---------- Given records ----------

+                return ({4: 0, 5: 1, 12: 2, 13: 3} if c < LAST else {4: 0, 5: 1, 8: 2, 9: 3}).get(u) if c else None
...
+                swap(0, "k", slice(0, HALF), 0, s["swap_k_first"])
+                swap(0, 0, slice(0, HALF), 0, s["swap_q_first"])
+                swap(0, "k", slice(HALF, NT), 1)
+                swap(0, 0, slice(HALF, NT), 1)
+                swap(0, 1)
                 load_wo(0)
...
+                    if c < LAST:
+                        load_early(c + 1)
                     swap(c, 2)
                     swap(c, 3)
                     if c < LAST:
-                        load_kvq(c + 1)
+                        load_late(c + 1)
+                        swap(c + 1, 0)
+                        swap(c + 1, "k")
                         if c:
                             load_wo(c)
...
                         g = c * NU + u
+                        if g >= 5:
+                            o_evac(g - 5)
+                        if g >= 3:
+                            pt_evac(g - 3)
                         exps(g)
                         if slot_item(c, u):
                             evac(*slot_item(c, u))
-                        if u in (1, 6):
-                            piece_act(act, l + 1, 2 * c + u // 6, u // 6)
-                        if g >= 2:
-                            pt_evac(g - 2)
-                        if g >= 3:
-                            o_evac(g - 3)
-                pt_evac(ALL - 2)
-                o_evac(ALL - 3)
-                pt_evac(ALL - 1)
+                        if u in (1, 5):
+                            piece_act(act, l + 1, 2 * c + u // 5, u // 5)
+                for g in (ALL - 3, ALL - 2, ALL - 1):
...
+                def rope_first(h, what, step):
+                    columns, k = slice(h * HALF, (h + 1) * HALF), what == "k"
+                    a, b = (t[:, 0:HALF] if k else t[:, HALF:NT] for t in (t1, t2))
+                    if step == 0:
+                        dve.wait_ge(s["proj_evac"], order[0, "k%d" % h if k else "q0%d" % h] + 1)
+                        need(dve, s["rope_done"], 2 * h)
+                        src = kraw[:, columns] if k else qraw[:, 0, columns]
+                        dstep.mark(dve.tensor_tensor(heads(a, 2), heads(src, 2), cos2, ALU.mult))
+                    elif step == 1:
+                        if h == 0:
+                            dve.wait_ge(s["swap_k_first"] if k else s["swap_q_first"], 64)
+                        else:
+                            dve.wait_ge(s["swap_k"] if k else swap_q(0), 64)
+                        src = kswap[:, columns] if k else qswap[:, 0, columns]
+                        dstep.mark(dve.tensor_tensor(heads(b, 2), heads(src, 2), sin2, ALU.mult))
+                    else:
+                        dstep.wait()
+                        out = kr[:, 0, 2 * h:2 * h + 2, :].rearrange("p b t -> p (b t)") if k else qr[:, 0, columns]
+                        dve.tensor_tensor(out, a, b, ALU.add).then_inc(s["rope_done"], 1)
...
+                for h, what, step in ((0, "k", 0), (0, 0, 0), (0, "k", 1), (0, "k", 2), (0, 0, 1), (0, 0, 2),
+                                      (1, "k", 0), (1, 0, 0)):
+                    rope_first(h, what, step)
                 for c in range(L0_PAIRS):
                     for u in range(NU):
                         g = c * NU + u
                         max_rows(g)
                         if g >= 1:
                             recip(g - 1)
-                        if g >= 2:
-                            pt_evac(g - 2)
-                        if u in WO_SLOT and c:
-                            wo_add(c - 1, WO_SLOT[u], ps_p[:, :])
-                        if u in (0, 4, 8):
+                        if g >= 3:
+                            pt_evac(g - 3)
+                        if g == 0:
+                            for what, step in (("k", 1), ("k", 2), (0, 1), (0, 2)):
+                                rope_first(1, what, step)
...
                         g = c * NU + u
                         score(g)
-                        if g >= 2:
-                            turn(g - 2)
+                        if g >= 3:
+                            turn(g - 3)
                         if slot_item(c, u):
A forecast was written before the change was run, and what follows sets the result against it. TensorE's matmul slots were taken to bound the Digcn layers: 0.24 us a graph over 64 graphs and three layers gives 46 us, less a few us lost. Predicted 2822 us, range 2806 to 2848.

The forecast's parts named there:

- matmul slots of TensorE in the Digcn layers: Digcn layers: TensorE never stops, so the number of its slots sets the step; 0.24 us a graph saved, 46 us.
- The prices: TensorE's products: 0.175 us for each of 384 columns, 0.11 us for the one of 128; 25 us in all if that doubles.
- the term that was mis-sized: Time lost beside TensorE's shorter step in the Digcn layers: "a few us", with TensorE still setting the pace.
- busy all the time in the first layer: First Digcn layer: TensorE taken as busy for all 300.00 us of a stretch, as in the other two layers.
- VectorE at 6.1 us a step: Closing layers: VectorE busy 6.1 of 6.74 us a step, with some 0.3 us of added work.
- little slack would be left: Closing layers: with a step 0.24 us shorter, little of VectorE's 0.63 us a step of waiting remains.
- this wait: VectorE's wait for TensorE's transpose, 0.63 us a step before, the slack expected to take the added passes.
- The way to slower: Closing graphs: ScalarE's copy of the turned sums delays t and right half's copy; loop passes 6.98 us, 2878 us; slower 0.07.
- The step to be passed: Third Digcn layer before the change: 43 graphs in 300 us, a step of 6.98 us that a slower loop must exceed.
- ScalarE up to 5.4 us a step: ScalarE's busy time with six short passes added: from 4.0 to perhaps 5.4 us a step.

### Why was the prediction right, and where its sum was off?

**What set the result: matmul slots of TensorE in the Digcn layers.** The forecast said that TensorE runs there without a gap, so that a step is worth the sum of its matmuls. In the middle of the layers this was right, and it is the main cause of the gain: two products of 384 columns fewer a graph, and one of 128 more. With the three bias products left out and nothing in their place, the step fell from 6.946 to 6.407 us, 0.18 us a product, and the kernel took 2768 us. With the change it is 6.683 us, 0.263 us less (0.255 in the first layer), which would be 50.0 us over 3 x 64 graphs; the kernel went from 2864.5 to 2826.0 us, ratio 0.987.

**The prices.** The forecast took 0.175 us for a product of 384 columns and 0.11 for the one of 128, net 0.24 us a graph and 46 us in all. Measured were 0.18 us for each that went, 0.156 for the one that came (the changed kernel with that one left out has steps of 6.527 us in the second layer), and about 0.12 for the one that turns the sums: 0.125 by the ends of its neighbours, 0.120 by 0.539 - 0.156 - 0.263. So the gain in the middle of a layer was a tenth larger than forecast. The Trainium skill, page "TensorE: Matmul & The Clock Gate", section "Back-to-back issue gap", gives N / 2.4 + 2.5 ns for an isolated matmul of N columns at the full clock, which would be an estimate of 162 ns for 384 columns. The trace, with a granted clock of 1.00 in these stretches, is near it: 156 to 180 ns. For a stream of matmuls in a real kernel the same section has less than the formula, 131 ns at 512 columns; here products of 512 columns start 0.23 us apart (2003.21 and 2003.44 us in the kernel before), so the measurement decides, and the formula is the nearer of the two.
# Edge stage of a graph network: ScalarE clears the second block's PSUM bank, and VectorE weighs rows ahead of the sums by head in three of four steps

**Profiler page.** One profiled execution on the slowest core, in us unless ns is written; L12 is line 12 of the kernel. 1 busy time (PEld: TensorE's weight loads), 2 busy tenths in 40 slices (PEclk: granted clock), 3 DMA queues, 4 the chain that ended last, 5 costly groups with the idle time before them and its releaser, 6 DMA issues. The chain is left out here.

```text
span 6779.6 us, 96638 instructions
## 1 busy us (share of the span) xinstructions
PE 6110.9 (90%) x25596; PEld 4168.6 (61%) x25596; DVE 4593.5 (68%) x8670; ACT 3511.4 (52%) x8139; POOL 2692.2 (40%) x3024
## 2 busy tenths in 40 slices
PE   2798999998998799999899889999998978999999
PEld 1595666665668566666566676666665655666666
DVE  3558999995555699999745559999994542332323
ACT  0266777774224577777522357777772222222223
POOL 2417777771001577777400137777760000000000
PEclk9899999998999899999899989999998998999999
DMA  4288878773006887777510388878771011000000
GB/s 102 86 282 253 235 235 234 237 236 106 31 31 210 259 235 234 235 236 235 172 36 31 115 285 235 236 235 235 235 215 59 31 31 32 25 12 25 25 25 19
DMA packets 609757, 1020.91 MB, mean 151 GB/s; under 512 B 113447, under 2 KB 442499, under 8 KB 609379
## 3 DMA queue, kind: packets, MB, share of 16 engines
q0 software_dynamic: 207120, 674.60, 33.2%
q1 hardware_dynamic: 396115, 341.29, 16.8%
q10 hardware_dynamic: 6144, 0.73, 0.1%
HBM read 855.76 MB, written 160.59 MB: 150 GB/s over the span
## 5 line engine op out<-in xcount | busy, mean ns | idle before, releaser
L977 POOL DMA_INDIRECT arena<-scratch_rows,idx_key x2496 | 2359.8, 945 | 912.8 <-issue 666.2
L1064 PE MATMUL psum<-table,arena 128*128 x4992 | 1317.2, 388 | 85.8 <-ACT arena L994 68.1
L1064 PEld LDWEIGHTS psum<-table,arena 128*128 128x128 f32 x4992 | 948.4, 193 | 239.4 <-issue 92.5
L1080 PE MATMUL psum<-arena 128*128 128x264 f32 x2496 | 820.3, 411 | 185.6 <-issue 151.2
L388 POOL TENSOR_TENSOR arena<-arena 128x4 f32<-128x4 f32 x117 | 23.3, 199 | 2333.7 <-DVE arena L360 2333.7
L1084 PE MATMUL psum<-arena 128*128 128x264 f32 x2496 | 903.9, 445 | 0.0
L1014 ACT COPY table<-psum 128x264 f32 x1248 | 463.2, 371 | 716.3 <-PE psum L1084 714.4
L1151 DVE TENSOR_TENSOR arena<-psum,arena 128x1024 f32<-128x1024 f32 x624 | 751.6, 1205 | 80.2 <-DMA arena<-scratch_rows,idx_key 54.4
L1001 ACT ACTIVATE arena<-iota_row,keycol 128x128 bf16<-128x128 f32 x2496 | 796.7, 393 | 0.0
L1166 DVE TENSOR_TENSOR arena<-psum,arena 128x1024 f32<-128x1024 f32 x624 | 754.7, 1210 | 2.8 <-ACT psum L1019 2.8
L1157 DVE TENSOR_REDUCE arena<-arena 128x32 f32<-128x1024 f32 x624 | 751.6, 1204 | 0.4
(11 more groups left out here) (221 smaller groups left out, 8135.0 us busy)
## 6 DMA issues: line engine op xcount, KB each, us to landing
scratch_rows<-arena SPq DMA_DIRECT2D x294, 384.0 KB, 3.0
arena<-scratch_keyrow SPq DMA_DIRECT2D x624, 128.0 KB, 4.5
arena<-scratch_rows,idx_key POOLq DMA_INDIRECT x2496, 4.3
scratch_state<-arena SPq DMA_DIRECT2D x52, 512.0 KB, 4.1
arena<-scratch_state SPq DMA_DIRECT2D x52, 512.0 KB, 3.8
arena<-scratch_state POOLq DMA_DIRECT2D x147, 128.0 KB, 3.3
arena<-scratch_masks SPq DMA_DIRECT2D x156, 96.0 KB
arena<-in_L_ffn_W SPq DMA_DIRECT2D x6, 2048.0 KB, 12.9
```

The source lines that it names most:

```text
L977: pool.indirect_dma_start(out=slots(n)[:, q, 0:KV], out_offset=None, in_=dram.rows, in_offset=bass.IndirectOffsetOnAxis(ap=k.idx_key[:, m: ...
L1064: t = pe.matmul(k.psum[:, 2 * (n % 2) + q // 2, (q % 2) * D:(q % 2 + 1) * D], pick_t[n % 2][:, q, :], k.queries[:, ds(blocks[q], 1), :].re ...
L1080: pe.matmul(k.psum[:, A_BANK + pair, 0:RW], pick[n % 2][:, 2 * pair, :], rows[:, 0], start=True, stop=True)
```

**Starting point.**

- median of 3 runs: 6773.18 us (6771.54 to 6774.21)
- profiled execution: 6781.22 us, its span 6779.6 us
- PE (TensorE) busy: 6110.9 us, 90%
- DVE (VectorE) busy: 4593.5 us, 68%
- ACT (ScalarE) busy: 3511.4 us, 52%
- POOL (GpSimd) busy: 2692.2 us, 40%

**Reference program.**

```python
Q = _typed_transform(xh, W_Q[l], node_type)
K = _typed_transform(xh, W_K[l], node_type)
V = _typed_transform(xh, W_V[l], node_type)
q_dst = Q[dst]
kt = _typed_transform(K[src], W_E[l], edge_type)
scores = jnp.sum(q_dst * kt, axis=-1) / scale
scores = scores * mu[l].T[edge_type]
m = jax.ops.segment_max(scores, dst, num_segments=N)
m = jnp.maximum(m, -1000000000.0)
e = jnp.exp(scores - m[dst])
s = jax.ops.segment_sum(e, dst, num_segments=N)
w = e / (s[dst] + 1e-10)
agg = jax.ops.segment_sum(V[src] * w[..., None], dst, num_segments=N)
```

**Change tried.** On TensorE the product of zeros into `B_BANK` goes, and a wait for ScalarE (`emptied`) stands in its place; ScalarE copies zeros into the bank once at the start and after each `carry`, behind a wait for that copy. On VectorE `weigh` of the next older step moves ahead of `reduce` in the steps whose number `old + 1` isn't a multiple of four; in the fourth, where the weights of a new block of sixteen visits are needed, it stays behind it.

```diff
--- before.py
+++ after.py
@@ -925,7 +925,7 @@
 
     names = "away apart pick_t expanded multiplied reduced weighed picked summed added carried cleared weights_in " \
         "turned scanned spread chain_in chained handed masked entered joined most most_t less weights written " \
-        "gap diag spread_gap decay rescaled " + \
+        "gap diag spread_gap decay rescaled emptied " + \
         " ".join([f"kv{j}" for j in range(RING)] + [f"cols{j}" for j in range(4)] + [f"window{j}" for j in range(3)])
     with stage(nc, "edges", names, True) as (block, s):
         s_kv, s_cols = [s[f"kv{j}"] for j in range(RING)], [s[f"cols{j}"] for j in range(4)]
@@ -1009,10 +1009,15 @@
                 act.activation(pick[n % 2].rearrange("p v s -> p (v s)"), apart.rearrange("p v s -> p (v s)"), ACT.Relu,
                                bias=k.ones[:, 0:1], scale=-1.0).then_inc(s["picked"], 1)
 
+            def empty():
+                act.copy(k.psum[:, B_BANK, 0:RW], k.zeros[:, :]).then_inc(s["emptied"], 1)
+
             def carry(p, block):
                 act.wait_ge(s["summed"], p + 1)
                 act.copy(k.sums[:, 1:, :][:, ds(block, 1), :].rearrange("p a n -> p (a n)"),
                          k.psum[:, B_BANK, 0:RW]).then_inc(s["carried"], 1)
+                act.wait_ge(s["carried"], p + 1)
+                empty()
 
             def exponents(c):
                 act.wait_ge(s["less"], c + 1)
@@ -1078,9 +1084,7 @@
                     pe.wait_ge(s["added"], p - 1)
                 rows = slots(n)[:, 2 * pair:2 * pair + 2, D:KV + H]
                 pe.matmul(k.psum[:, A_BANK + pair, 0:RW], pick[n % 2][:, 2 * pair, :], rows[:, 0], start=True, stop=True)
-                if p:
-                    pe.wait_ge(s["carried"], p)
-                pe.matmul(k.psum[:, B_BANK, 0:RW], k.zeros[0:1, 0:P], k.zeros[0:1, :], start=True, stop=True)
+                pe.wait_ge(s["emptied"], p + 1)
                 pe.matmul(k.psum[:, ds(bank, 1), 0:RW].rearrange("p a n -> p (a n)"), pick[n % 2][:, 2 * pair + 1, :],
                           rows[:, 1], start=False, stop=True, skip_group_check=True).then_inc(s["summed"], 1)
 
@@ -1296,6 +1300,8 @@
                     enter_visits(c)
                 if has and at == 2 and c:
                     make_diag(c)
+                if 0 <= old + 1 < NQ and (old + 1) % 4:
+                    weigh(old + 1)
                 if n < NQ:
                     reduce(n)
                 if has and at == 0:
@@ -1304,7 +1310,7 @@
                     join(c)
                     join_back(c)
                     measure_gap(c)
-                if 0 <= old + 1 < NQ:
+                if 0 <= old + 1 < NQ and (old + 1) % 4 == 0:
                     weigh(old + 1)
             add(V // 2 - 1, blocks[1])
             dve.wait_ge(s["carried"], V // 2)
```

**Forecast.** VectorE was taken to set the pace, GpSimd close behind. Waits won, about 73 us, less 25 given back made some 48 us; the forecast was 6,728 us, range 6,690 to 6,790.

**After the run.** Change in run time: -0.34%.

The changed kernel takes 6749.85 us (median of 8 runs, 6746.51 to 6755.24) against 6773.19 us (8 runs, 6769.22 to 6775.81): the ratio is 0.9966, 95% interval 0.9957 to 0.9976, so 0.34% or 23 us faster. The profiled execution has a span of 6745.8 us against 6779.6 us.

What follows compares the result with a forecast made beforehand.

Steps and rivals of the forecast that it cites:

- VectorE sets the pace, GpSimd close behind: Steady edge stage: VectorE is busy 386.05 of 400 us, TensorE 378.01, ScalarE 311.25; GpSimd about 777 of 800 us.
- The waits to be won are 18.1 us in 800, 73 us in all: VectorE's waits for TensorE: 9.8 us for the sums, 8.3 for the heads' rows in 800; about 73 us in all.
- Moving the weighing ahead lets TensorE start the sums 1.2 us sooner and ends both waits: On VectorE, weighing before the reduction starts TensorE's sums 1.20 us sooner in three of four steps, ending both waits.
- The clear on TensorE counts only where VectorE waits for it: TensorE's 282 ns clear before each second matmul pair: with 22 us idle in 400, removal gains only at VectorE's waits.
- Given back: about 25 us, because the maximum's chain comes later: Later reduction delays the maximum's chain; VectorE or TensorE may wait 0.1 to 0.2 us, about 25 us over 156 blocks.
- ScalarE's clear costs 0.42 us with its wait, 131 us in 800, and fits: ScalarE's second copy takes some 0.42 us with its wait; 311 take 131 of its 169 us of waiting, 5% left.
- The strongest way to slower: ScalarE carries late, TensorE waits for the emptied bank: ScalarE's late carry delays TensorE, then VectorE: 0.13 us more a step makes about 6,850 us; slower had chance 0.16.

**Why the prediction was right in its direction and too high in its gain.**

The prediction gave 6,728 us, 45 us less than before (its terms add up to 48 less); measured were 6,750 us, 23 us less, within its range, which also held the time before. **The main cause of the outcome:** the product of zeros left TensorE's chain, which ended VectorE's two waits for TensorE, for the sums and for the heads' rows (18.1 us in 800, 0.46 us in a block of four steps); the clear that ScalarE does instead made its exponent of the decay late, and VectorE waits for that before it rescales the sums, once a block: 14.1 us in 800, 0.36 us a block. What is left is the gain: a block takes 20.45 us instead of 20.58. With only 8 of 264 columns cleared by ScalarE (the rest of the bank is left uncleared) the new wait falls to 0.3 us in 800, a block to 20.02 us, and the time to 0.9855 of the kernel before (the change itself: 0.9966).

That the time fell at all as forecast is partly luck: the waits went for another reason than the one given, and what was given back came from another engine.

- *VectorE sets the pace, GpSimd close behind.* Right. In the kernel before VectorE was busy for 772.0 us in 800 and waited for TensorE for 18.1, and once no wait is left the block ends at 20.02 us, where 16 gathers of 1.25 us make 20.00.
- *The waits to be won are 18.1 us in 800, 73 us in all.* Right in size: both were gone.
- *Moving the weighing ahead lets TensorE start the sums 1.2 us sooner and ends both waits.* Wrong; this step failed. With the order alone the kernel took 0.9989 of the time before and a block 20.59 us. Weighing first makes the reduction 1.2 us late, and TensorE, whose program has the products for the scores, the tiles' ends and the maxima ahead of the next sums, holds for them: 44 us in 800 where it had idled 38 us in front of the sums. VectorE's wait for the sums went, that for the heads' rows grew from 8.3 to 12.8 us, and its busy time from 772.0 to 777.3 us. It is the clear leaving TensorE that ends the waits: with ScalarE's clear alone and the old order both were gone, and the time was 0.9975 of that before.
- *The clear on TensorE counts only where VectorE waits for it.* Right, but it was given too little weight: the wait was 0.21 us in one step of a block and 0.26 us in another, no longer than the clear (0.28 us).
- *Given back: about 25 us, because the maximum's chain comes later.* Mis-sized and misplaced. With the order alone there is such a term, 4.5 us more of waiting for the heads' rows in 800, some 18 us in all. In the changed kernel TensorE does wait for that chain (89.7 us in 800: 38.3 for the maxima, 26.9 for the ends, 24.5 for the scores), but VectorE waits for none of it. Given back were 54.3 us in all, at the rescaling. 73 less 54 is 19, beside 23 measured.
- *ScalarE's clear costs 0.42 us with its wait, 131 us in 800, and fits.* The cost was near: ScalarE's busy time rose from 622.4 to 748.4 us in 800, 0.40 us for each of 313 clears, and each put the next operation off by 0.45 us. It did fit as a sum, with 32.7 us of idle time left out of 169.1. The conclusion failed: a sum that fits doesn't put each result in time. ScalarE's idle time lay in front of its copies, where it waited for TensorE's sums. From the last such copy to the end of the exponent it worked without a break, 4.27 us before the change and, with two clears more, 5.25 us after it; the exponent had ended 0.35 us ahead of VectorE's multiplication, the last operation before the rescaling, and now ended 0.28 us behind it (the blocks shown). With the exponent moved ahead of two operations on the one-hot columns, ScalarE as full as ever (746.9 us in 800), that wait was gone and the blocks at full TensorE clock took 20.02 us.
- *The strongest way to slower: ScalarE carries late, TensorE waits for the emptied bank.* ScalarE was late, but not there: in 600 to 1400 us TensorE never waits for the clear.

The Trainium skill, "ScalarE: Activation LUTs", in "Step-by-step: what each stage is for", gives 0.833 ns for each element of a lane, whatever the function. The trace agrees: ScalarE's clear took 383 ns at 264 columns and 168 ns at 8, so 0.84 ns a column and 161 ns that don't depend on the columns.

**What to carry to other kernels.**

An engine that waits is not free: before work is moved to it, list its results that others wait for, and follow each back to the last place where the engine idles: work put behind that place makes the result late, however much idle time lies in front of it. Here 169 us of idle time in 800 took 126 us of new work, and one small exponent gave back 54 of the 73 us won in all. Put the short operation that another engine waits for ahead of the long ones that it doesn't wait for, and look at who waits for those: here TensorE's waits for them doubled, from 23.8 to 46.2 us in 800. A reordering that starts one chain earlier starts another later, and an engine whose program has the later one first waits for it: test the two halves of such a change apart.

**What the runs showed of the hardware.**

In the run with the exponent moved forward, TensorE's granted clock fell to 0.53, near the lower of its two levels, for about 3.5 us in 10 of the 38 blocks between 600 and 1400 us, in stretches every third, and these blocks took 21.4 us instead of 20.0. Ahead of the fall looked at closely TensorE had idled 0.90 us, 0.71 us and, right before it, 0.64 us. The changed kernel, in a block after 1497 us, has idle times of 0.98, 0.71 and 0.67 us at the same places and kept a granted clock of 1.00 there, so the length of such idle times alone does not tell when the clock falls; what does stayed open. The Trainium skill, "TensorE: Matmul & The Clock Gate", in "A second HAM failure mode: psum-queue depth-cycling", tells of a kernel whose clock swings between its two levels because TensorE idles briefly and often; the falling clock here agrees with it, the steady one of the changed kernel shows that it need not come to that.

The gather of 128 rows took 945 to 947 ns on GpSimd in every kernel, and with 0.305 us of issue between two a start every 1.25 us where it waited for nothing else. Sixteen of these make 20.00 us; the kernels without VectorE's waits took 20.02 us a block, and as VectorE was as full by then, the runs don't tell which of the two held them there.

----------

__Task prompt__
In the records shown above, how many lines include the word "every"? Answer with the number only.

__Exercise response__
2